Cuando el chongo acabó, se paró y empezó a vestirse. La Angie, haciéndose la gata, desplegando un enamoramiento desubicado, intentó disuadirlo para que se quedara. El chongo la miró con asco y con una mirada que ella no había percibido antes. De pie y sin dejarse de cambiar, le dijo secamente:
-Dame la guita, puto, dame la guita…
Ella no entendió nada. Así no era como continuaba… Quedó en silencio, se envolvió en la sábana y se estiró a la mesa de luz para agarrar la cartera. El chongo le metió una patada voladora en el mentón y la hizo pasar del otro lado de la cama, quedando tirada sobre la alfombra. Como pudo, se tapó, pero la bestia se le tiró encima pegándole patadas en donde se le ocurría. Angie se retorcía de dolor como una víbora.
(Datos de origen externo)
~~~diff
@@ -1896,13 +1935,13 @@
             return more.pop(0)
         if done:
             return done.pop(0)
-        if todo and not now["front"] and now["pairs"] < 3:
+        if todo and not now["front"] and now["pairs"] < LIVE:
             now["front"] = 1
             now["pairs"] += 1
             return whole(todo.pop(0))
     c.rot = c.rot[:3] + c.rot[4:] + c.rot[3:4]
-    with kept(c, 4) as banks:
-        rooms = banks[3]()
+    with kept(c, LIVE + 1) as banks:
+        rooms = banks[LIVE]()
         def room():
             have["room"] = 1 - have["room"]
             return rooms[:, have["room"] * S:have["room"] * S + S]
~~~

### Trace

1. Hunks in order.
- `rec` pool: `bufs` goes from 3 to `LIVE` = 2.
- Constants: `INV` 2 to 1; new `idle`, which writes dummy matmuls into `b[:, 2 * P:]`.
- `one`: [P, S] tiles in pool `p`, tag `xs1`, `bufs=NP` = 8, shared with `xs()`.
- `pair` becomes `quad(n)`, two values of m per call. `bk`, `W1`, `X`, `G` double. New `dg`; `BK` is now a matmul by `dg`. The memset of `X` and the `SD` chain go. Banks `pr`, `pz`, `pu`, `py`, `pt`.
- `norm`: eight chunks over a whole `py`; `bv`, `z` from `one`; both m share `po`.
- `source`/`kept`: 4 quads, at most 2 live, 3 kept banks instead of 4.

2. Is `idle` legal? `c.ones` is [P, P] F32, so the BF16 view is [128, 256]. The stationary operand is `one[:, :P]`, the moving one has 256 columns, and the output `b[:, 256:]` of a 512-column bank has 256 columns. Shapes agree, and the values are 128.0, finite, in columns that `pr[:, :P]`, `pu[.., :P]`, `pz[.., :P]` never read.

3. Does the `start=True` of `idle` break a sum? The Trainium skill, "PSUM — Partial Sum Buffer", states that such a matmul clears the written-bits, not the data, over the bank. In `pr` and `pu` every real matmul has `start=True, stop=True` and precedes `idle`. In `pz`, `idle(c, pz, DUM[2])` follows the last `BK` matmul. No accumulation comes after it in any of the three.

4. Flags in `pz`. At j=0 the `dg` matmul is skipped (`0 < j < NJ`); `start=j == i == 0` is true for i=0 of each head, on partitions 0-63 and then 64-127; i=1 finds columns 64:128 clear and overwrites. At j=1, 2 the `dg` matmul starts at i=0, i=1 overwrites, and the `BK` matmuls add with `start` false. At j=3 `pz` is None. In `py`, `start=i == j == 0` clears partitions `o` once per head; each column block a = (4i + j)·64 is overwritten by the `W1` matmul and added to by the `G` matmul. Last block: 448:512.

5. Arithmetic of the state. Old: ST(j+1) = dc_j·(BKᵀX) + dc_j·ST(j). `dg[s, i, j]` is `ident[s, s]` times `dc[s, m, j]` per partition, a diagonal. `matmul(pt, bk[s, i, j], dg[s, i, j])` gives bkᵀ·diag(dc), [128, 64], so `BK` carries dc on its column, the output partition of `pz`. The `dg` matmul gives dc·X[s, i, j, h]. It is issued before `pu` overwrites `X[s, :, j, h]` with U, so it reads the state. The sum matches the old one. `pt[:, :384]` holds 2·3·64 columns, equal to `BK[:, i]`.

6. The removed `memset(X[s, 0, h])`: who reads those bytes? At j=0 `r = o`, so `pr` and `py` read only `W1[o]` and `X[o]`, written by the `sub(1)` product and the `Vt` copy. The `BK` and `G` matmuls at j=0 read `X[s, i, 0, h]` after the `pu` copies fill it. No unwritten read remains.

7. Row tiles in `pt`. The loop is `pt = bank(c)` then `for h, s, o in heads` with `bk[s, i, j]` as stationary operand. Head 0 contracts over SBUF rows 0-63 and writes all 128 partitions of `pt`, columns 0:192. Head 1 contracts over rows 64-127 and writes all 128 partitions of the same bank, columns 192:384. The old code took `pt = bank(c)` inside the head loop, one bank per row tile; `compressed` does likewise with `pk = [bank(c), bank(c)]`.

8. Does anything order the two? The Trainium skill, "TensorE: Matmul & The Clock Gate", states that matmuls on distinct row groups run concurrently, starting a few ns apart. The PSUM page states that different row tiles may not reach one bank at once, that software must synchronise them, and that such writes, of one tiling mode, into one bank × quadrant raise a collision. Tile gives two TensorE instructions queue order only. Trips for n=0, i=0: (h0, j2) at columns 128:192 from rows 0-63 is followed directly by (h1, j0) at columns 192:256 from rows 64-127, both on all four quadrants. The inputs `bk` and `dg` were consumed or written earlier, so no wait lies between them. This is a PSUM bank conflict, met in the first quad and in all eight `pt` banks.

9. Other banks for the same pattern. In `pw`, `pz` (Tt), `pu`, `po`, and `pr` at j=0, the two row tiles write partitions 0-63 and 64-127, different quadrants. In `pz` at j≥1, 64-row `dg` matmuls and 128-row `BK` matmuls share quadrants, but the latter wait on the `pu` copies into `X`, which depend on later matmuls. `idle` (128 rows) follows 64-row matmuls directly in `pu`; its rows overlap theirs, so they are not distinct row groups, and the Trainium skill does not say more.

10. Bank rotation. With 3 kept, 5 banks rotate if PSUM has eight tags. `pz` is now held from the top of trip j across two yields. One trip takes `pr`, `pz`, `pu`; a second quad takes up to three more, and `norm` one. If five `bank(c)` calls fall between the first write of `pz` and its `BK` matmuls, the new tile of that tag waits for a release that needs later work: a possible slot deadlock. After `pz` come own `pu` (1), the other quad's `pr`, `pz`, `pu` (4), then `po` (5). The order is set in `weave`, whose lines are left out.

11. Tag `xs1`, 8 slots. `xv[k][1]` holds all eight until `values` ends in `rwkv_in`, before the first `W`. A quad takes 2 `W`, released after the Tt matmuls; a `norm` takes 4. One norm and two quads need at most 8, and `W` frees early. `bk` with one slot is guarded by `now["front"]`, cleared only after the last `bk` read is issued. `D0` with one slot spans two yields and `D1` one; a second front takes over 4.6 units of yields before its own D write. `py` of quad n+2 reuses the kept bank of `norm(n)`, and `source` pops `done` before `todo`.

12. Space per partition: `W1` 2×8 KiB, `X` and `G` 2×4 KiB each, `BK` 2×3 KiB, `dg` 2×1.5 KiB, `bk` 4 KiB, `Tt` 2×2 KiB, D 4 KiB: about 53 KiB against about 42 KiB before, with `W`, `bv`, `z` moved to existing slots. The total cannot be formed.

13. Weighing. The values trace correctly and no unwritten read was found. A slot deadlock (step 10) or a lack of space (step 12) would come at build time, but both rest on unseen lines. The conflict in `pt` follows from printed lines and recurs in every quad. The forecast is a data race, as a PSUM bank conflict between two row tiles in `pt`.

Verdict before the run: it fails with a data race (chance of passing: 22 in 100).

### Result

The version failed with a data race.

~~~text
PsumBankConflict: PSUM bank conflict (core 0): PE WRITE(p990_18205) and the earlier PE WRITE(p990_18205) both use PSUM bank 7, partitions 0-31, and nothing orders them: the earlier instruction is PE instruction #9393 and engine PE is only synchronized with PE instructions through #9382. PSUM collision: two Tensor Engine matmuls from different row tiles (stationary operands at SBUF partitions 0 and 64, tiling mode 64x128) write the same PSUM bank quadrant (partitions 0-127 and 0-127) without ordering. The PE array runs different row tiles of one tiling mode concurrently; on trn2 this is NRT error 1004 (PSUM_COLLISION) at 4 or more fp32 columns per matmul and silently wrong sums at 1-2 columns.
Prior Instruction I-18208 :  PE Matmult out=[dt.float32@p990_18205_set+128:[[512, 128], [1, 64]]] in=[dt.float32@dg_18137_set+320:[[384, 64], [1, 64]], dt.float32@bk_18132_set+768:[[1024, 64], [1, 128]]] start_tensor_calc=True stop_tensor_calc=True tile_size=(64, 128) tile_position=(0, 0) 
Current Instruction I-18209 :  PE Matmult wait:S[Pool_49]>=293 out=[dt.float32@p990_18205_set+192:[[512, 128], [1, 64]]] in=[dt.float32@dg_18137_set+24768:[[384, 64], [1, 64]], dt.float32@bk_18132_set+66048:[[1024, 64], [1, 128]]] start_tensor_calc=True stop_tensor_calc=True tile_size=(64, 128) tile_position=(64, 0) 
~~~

Se fue con la cartera. Ella, como pudo, se levantó y no se reconoció al pasar por enfrente del espejo. Parecía la reina de la morcilla. Violeta e hinchada por donde se mirara. Con una hemorragia en la nariz que se mezclaba con la de un ojo, que no sabía si todavía lo tenía porque casi no veía nada. Como pudo, tomó coraje y salió a medio vestir con la cara envuelta en la sabana. Salió del telo sin problema. El conserje, acostumbrado a esos quilombos, no decía nada –y si hacía algo, lo único era llamar a la policía. La Angie no quería. Paró un taxi que la llevó hasta la casa sin preguntar qué había pasado.
Llegó, fue hasta el baño, se miró fijamente en el espejo y lloró. Lloró hasta que le dolió el pecho más que los moretones de los parpados y del resto del cuerpo. Fue a buscar el tarro de harina. Le costó tragarse absolutamente todas las pastillas porque se le atragantaban con el llanto que no paraba un instante. Terminó de tragarlas absolutamente todas. Volvió al espejo y siguió llorando más que antes. De repente ya no se pudo ver más reflejada en el cristal, la hinchazón era tan grande que los parpados se habían apoderado de sus ojos, envolviéndolos con un calor y un latido insoportables. Quedó ciega, o al menos ella así lo creía. Siguió frente al espejo y dijo:
–Viste bicho hijo de puta… viste bicho hijo de puta que no me ganaste… ahora te jodo y me mato yo primero…
Y tanteó el espejo hasta descolgarlo y romperlo contra el suelo. Cayó. Se revolvió en los vidrios cortantes riendo.
A la tardecita del otro día, la Néstor la encontró desangrada, sonriente y desnuda, en el suelo. La casa era un enchastre. Y la Néstor pensó:
–Me jodiste, hija de puta… te me mataste vos primero.